PHTrans: Parallelly Aggregating Global and Local Representations for Medical Image Segmentation

Wentao Liu; Tong Tian; Weijin Xu; Huihua Yang; Xipeng Pan; Songlin Yan; Lemeng Wang

PHTrans：医療画像セグメンテーションのためのグローバル表現とローカル表現の並列集約

コンピュータビジョンにおけるTransformerの成功は、医用画像コミュニティでますます注目を集めています。特に医療画像のセグメンテーションでは、畳み込みニューラルネットワーク（CNN）とTransformerに基づく多くの優れたハイブリッドアーキテクチャが提示され、印象的なパフォーマンスを実現しています。ただし、モジュラーTransformerをCNNに組み込むこれらの方法のほとんどは、その潜在能力を最大限に発揮するのに苦労しています。この論文では、PHTransと呼ばれる医療画像セグメンテーションの新しいハイブリッドアーキテクチャを提案します。これは、主要なビルディングブロックでTransformerとCNNを並列にハイブリッド化して、グローバルおよびローカルの特徴から階層表現を生成し、それらを適応的に集約して、それらの長所を十分に活用してより良いものを取得することを目的としています。セグメンテーションパフォーマンス。具体的には、PHTransはU字型のエンコーダーデコーダー設計に従い、深い段階で並列hybirdモジュールを導入します。ここでは、畳み込みブロックと変更された3D Swin Transformerがローカル機能とグローバル依存関係を個別に学習し、シーケンスからボリュームへの操作によって次元が統合されます。特徴の集約を達成するための出力の。頭蓋骨を超えたマルチアトラスラベリングと自動心臓診断チャレンジデータセットの両方に関する広範な実験結果は、その有効性を裏付けており、常に最先端の方法を上回っています。コードはhttps://github.com/lseventeen/PHTransで入手できます。

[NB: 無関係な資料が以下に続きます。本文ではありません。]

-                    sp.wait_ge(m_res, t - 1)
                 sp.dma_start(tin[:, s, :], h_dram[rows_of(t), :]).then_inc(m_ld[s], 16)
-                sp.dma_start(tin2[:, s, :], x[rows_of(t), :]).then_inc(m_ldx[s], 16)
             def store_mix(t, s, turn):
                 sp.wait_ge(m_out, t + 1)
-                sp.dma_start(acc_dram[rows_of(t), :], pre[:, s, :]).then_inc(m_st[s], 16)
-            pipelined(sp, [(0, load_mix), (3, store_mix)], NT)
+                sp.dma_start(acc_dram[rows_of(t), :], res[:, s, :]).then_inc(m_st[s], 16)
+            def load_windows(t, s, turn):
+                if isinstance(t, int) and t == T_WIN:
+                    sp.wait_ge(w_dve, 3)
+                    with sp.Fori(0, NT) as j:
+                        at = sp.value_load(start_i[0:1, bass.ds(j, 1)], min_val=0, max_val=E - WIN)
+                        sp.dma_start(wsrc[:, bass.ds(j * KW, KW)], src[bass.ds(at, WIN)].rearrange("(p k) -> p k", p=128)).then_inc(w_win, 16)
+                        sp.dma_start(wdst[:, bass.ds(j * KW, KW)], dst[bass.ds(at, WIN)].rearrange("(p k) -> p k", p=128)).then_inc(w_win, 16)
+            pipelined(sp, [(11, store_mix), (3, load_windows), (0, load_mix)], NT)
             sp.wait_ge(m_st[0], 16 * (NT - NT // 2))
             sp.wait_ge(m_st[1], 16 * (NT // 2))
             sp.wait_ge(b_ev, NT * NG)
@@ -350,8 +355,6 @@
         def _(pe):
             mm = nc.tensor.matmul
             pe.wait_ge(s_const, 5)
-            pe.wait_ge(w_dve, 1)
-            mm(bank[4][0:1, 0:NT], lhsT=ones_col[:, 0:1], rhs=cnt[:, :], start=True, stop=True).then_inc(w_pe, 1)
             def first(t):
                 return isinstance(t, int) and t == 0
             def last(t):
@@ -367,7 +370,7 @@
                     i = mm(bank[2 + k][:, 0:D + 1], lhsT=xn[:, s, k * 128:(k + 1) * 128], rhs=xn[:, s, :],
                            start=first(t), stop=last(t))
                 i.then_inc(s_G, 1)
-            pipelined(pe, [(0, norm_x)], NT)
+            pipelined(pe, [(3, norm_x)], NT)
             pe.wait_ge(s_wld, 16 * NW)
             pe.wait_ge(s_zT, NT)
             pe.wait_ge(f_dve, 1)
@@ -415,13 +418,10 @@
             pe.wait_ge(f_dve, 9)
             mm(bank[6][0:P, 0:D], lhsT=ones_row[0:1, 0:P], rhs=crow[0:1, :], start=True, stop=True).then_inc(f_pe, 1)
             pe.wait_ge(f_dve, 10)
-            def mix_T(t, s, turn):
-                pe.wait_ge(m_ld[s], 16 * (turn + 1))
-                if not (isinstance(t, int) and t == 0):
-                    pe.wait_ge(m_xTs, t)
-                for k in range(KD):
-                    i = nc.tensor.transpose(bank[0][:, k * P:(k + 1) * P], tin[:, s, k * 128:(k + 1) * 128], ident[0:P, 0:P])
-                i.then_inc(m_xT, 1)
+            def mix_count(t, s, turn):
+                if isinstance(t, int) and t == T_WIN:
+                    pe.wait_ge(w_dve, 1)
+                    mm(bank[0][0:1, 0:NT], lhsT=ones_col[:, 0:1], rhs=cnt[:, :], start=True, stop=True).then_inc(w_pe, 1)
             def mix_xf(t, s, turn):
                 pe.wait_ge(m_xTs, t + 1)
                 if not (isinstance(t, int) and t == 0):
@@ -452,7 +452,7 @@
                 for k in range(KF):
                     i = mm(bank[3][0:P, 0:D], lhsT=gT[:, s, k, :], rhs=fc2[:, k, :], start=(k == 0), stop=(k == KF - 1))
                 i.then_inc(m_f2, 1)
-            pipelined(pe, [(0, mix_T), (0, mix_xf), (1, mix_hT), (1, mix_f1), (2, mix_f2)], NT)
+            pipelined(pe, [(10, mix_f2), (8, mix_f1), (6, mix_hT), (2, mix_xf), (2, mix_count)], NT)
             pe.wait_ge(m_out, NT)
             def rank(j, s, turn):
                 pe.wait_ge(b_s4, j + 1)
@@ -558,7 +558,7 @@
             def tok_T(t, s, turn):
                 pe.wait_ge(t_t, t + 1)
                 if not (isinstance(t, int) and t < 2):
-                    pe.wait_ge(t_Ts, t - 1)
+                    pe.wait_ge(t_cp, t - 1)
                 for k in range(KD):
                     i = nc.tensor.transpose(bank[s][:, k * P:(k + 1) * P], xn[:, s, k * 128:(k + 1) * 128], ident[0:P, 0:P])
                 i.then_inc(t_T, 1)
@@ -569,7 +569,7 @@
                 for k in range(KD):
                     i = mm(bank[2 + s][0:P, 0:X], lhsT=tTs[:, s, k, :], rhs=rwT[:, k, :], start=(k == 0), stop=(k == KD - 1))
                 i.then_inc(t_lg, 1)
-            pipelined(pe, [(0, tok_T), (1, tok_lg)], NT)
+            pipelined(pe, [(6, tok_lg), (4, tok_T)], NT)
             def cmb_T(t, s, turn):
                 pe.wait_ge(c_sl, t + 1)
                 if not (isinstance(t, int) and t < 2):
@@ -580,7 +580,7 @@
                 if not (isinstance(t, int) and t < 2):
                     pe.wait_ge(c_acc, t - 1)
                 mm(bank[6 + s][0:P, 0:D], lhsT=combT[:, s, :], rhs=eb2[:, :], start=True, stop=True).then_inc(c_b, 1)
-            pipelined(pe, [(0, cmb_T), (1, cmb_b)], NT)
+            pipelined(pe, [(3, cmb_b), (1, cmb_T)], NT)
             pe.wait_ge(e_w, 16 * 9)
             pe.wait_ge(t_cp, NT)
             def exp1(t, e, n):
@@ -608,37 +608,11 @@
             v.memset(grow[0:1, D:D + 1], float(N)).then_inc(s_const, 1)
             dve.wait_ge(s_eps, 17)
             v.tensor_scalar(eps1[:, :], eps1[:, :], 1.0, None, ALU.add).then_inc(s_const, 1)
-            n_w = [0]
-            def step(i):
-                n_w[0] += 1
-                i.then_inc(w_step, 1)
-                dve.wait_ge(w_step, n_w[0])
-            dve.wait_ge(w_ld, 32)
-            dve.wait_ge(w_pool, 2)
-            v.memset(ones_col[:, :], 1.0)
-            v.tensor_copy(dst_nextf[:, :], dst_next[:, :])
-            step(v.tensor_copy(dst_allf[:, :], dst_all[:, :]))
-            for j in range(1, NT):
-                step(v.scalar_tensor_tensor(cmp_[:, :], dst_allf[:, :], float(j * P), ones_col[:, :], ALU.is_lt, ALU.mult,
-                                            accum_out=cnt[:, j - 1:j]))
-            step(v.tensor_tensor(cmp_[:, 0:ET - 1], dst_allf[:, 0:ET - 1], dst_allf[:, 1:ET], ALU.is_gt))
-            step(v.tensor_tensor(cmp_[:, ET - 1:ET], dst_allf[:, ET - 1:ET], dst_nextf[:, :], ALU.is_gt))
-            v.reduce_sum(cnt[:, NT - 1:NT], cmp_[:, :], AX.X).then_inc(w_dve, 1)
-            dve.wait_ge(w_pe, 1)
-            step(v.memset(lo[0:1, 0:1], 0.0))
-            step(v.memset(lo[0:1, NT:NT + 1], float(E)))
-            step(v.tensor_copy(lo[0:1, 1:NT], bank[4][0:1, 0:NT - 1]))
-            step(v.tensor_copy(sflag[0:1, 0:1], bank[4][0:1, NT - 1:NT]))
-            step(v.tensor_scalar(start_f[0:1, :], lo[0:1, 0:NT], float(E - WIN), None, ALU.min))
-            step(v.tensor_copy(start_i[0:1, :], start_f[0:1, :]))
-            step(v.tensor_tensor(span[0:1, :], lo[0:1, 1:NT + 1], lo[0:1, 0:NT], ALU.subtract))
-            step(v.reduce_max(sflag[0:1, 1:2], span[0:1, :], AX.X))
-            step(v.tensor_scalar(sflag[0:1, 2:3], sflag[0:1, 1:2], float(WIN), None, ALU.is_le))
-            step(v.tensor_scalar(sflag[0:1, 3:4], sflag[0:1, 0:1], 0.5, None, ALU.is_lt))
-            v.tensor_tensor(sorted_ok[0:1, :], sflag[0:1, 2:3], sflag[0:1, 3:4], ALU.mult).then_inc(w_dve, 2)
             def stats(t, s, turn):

The success of Transformer in computer vision has attracted increasing attention in the medical imaging community. Especially for medical image segmentation, many excellent hybrid architectures based on convolutional neural networks (CNNs) and Transformer have been presented and achieve impressive performance. However, most of these methods, which embed modular Transformer into CNNs, struggle to reach their full potential. In this paper, we propose a novel hybrid architecture for medical image segmentation called PHTrans, which parallelly hybridizes Transformer and CNN in main building blocks to produce hierarchical representations from global and local features and adaptively aggregate them, aiming to fully exploit their strengths to obtain better segmentation performance. Specifically, PHTrans follows the U-shaped encoder-decoder design and introduces the parallel hybird module in deep stages, where convolution blocks and the modified 3D Swin Transformer learn local features and global dependencies separately, then a sequence-to-volume operation unifies the dimensions of the outputs to achieve feature aggregation. Extensive experimental results on both Multi-Atlas Labeling Beyond the Cranial Vault and Automated Cardiac Diagnosis Challeng datasets corroborate its effectiveness, consistently outperforming state-of-the-art methods. The code is available at: https://github.com/lseventeen/PHTrans.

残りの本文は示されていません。